On The Destruction Of Nalanda University

Located in Bihar, in northwestern India, near the southern border with what is now Nepal, Nalanda was the great lighthouse of knowledge of medieval India. Although there are indications of universities older than Nalanda (the University of Taxila, also in India), it is considered that Nalanda was the first great university in the history of humanity and one of the longest, with almost 800 years of activity. The university spreads in more than 14 hectares, came to house some 10 thousand students and was considered an architectural masterpiece, receiving patronage from several emperors. Even today its ruins are one of the most visited archaeological sites in India, and a multinational effort has recently created a new Nalanda University.

Nalanda University

Historical reports maintain that from the third century of our era a stupa was built in the area to commemorate Shariputra, the Buddha’s most brilliant disciple, who would have attained enlightenment right there. The Tibetan lama Taranatha, of the seventeenth century, mentions that also in the third century Nagarjuna and his disciple Aryadeva inhabited the area, being in some way the spiritual founders of the university. Nagarjuna is the central figure in the transmission of Mahayana Buddhism, which would be the fundamental academic dissemination of Nalanda. The accepted historical beginning of Nalanda is in the era of the Gupta Empire, probably during the Kumaragupta Empire (415-455).

Nalanda University

A prestige comparable to that of the Museum of Alexandria as a center of knowledge in the West, has it in Asia Nalanda, and a tragedy for knowledge similar to the burning of the Library of Alexandria (which would have been destroyed in part by Julius Caesar , then by the Christian patriarch Teófilo and finally by the Muslim invasion) was the destruction of Nalanda at the end of the 12th century.
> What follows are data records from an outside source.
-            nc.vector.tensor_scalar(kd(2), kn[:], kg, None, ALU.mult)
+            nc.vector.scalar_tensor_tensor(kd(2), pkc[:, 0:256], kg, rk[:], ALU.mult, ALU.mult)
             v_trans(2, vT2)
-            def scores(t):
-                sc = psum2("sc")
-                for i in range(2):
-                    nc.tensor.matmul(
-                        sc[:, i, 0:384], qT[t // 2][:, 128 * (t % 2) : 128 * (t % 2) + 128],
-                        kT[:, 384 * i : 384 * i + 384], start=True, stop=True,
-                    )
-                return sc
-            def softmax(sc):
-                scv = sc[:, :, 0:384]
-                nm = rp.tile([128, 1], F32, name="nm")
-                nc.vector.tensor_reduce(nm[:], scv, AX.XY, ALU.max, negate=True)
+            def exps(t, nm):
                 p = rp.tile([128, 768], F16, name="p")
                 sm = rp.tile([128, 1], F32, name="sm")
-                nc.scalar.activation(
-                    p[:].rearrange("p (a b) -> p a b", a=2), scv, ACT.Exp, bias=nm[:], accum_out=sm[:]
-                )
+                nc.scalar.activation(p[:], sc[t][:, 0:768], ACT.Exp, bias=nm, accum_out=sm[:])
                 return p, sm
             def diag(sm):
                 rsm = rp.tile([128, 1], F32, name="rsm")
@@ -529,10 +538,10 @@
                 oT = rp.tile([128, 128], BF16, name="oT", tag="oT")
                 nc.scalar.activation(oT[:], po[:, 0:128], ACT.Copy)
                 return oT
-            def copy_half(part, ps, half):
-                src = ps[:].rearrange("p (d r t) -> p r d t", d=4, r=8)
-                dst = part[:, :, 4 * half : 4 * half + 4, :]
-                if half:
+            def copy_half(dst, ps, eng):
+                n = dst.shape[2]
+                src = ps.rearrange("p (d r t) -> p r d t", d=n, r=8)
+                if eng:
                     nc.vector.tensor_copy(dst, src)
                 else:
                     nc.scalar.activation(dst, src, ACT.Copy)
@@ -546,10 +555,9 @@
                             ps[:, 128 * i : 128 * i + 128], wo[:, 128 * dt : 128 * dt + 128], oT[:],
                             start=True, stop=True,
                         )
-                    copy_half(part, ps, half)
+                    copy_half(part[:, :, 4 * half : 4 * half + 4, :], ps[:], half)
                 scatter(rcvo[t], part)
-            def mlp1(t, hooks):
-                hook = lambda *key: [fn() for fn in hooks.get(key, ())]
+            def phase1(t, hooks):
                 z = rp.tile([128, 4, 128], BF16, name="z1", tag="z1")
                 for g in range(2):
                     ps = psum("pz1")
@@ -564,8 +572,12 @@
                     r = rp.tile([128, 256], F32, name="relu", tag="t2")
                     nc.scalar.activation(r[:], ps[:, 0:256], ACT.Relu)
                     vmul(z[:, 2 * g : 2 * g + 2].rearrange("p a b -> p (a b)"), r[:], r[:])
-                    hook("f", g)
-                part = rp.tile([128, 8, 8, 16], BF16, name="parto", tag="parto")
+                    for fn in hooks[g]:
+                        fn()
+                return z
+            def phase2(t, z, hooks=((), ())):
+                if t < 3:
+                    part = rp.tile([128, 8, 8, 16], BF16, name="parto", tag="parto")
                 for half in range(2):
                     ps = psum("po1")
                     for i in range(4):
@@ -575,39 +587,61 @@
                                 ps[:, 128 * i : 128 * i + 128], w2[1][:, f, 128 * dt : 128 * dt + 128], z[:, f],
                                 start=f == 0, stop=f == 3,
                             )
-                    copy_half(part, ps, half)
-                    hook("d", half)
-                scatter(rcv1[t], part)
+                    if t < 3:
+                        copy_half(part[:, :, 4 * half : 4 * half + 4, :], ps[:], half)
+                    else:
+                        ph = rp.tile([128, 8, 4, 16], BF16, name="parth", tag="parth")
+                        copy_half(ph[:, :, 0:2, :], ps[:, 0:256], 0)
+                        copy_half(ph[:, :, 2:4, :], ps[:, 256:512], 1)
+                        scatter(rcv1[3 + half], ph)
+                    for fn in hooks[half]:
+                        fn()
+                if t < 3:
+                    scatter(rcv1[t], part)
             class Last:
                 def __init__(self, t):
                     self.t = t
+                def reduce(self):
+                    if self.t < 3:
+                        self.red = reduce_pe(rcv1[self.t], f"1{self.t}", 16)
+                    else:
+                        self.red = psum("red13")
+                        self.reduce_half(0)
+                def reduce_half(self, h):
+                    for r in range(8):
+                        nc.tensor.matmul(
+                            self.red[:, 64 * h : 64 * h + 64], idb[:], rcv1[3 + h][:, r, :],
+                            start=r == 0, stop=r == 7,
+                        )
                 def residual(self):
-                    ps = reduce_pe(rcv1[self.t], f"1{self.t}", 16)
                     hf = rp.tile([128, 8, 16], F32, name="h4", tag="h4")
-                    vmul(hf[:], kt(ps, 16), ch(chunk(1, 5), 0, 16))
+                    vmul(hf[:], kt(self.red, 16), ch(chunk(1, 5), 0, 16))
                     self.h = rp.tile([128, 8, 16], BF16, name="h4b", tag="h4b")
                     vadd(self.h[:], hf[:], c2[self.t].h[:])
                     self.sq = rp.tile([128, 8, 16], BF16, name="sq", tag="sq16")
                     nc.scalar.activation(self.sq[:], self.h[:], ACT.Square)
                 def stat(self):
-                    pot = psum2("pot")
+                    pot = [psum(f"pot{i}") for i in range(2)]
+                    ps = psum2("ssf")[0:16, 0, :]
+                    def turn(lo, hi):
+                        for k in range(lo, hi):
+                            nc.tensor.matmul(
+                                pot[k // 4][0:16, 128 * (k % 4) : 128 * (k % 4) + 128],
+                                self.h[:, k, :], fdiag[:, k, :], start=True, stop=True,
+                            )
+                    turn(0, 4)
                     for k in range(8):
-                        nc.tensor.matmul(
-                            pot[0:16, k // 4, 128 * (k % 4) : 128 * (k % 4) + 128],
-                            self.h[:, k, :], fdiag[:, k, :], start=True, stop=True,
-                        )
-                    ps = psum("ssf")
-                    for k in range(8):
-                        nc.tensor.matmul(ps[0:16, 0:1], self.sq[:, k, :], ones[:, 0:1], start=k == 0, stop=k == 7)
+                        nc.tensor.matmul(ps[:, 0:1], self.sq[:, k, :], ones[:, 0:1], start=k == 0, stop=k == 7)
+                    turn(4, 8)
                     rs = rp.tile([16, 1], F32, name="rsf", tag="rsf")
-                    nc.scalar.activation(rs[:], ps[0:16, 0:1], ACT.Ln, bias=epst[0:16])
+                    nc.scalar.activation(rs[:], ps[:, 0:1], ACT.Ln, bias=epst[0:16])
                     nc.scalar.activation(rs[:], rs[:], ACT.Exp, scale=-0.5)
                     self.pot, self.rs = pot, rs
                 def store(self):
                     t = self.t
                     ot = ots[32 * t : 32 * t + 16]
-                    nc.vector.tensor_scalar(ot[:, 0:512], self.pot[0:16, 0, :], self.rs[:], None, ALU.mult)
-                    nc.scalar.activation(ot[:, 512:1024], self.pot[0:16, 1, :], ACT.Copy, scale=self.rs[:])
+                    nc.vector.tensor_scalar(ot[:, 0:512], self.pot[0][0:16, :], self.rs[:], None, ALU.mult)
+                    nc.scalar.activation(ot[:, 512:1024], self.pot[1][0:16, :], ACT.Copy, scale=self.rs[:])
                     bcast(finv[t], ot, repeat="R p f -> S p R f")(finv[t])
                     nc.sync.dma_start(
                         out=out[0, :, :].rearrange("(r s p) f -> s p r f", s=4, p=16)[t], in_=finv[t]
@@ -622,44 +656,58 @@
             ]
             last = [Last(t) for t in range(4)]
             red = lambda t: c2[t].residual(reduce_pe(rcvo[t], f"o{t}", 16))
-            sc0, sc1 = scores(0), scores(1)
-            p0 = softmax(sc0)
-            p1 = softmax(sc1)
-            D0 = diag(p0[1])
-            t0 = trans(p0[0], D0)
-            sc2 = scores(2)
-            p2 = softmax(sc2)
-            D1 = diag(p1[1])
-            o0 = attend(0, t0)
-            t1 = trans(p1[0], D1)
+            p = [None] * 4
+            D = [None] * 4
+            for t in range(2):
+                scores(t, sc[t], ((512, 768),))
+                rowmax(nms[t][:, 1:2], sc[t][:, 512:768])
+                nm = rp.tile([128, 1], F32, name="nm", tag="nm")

Both Nalanda and Alexandria were characterized by gathering knowledge from the most diverse cultures of their time and allowing access to knowledge to individuals of the most diverse creeds and, in contrast, were destroyed by religious intolerance. It is impossible to really know how many books Nalanda housed, but figures of up to 9 million are handled, something that some people consider exaggerated and estimate something closer to hundreds of thousands of copies – in Alexandria it is also estimated that there were hundreds of thousands of manuscripts.

Nalanda University

In addition to Buddhist studies, Nalanda students learned medicine, astronomy, grammar, logic, Sanskrit, studied the Vedas and Sankhya philosophy, among others, which shows the inclusive and ecumenical nature of this center. Pupils from Korea, Japan, China, Tibet, Indonesia, Persia, and Turkey studied there. Prominent Buddhist masters of Mahayana and Vajrayana such as Aryadeva, Atisha, Naropa, Chandrakirti, Dharmakirti, Shantarakshita, Dignaga, Arhyabata and others, learned and taught in Nalanda. To date, the Dalai Lama is considered part of the lineage of the great masters of Nalanda.

Nalanda University

Nalanda was destroyed by the Turkish general Bakhitayar Khilji in 1193, as documented in the book Tabaqat-i Nasiri by the Persian historian Minhaj-i-Siraj. In this raid, hundreds of monks would also have died and it is legendarily pointed out that the library burned for several months, filling the sky with smoke and ashes. Nalanda continued to operate for about 1 century but already come to less. The Muslim invasions were ending with Buddhism in India, because of this religion, since centuries before, was marginalized. Buddhism would practically cease to exist in its motherland in the 13th century and would continue its development in Thailand, Indonesia, China, Tibet, Japan, Korea and other Asian countries.

Some Indian nationalists consider that the destruction of Nalanda and its innumerable manuscripts is one of the causes of the decline of knowledge in mathematics, astronomy, alchemy, and anatomy in that country. Some Buddhist manuscripts, however, were saved by Chinese and Tibetan monks and travelers, who copied and translated some Sanskrit writings. Thinking about the glory of Nalanda’s wisdom and the barbarity of its destruction, it certainly saddens the spirit.